**Information**
════════════════
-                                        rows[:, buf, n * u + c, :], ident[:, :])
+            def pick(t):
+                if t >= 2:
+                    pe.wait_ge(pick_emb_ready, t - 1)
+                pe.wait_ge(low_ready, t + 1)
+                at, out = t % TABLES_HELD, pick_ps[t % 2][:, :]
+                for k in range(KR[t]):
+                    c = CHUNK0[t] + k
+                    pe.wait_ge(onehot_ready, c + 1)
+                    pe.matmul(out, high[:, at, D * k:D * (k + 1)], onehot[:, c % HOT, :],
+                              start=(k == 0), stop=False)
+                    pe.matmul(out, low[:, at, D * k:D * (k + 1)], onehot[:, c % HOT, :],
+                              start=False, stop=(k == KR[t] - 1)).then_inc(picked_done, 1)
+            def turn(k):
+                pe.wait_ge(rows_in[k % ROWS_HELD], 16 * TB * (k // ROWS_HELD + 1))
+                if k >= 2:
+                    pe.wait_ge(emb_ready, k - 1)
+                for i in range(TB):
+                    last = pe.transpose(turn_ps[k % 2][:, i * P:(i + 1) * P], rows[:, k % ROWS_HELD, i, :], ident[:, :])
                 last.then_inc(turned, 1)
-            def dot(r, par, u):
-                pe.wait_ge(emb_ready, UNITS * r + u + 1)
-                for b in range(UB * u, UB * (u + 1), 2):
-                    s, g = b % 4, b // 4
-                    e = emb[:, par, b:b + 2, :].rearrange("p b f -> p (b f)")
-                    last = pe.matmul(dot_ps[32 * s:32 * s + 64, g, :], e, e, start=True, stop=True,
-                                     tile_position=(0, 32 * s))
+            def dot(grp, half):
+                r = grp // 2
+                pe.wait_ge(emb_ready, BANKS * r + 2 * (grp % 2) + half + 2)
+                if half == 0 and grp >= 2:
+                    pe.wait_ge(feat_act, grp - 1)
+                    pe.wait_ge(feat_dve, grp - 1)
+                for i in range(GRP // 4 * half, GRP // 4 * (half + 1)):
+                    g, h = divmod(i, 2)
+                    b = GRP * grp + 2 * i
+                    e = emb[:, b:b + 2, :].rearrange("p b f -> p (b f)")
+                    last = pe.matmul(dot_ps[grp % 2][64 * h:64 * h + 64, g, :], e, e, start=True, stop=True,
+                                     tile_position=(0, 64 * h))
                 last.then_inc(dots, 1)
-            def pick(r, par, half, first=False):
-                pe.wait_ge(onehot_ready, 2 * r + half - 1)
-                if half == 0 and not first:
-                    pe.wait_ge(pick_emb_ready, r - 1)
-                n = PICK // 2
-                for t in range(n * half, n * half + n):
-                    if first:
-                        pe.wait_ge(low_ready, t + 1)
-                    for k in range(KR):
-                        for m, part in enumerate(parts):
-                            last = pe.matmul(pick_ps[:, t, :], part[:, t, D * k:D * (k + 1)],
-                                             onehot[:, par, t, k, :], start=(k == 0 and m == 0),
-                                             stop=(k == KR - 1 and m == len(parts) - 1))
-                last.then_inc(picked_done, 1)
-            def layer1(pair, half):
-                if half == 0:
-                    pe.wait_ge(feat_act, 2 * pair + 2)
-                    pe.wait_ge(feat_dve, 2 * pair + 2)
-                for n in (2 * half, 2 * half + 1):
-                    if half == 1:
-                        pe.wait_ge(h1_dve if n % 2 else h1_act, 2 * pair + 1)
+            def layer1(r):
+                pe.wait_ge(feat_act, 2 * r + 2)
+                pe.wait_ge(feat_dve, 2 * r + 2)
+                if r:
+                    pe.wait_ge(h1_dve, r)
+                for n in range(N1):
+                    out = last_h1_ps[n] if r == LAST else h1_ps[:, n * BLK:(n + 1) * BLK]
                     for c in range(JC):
════════════════
**Exercise prompt**
Please restate every line of the records exactly.

**Exercise result**
-                                        rows[:, buf, n * u + c, :], ident[:, :])
+            def pick(t):
+                if t >= 2:
+                    pe.wait_ge(pick_emb_ready, t - 1)
+                pe.wait_ge(low_ready, t + 1)
+                at, out = t % TABLES_HELD, pick_ps[t % 2][:, :]
+                for k in range(KR[t]):
+                    c = CHUNK0[t] + k
+                    pe.wait_ge(onehot_ready, c + 1)
+                    pe.matmul(out, high[:, at, D * k:D * (k + 1)], onehot[:, c % HOT, :],
+                              start=(k == 0), stop=False)
+                    pe.matmul(out, low[:, at, D * k:D * (k + 1)], onehot[:, c % HOT, :],
+                              start=False, stop=(k == KR[t] - 1)).then_inc(picked_done, 1)
+            def turn(k):
+                pe.wait_ge(rows_in[k % ROWS_HELD], 16 * TB * (k // ROWS_HELD + 1))
+                if k >= 2:
+                    pe.wait_ge(emb_ready, k - 1)
+                for i in range(TB):
+                    last = pe.transpose(turn_ps[k % 2][:, i * P:(i + 1) * P], rows[:, k % ROWS_HELD, i, :], ident[:, :])
                 last.then_inc(turned, 1)
-            def dot(r, par, u):
-                pe.wait_ge(emb_ready, UNITS * r + u + 1)
-                for b in range(UB * u, UB * (u + 1), 2):
-                    s, g = b % 4, b // 4
-                    e = emb[:, par, b:b + 2, :].rearrange("p b f -> p (b f)")
-                    last = pe.matmul(dot_ps[32 * s:32 * s + 64, g, :], e, e, start=True, stop=True,
-                                     tile_position=(0, 32 * s))
+            def dot(grp, half):
+                r = grp // 2
+                pe.wait_ge(emb_ready, BANKS * r + 2 * (grp % 2) + half + 2)
+                if half == 0 and grp >= 2:
+                    pe.wait_ge(feat_act, grp - 1)
+                    pe.wait_ge(feat_dve, grp - 1)
+                for i in range(GRP // 4 * half, GRP // 4 * (half + 1)):
+                    g, h = divmod(i, 2)
+                    b = GRP * grp + 2 * i
+                    e = emb[:, b:b + 2, :].rearrange("p b f -> p (b f)")
+                    last = pe.matmul(dot_ps[grp % 2][64 * h:64 * h + 64, g, :], e, e, start=True, stop=True,
+                                     tile_position=(0, 64 * h))
                 last.then_inc(dots, 1)
-            def pick(r, par, half, first=False):
-                pe.wait_ge(onehot_ready, 2 * r + half - 1)
-                if half == 0 and not first:
-                    pe.wait_ge(pick_emb_ready, r - 1)
-                n = PICK // 2
-                for t in range(n * half, n * half + n):
-                    if first:
-                        pe.wait_ge(low_ready, t + 1)
-                    for k in range(KR):
-                        for m, part in enumerate(parts):
-                            last = pe.matmul(pick_ps[:, t, :], part[:, t, D * k:D * (k + 1)],
-                                             onehot[:, par, t, k, :], start=(k == 0 and m == 0),
-                                             stop=(k == KR - 1 and m == len(parts) - 1))
-                last.then_inc(picked_done, 1)
-            def layer1(pair, half):
-                if half == 0:
-                    pe.wait_ge(feat_act, 2 * pair + 2)
-                    pe.wait_ge(feat_dve, 2 * pair + 2)
-                for n in (2 * half, 2 * half + 1):
-                    if half == 1:
-                        pe.wait_ge(h1_dve if n % 2 else h1_act, 2 * pair + 1)
+            def layer1(r):
+                pe.wait_ge(feat_act, 2 * r + 2)
+                pe.wait_ge(feat_dve, 2 * r + 2)
+                if r:
+                    pe.wait_ge(h1_dve, r)
+                for n in range(N1):
+                    out = last_h1_ps[n] if r == LAST else h1_ps[:, n * BLK:(n + 1) * BLK]
                     for c in range(JC):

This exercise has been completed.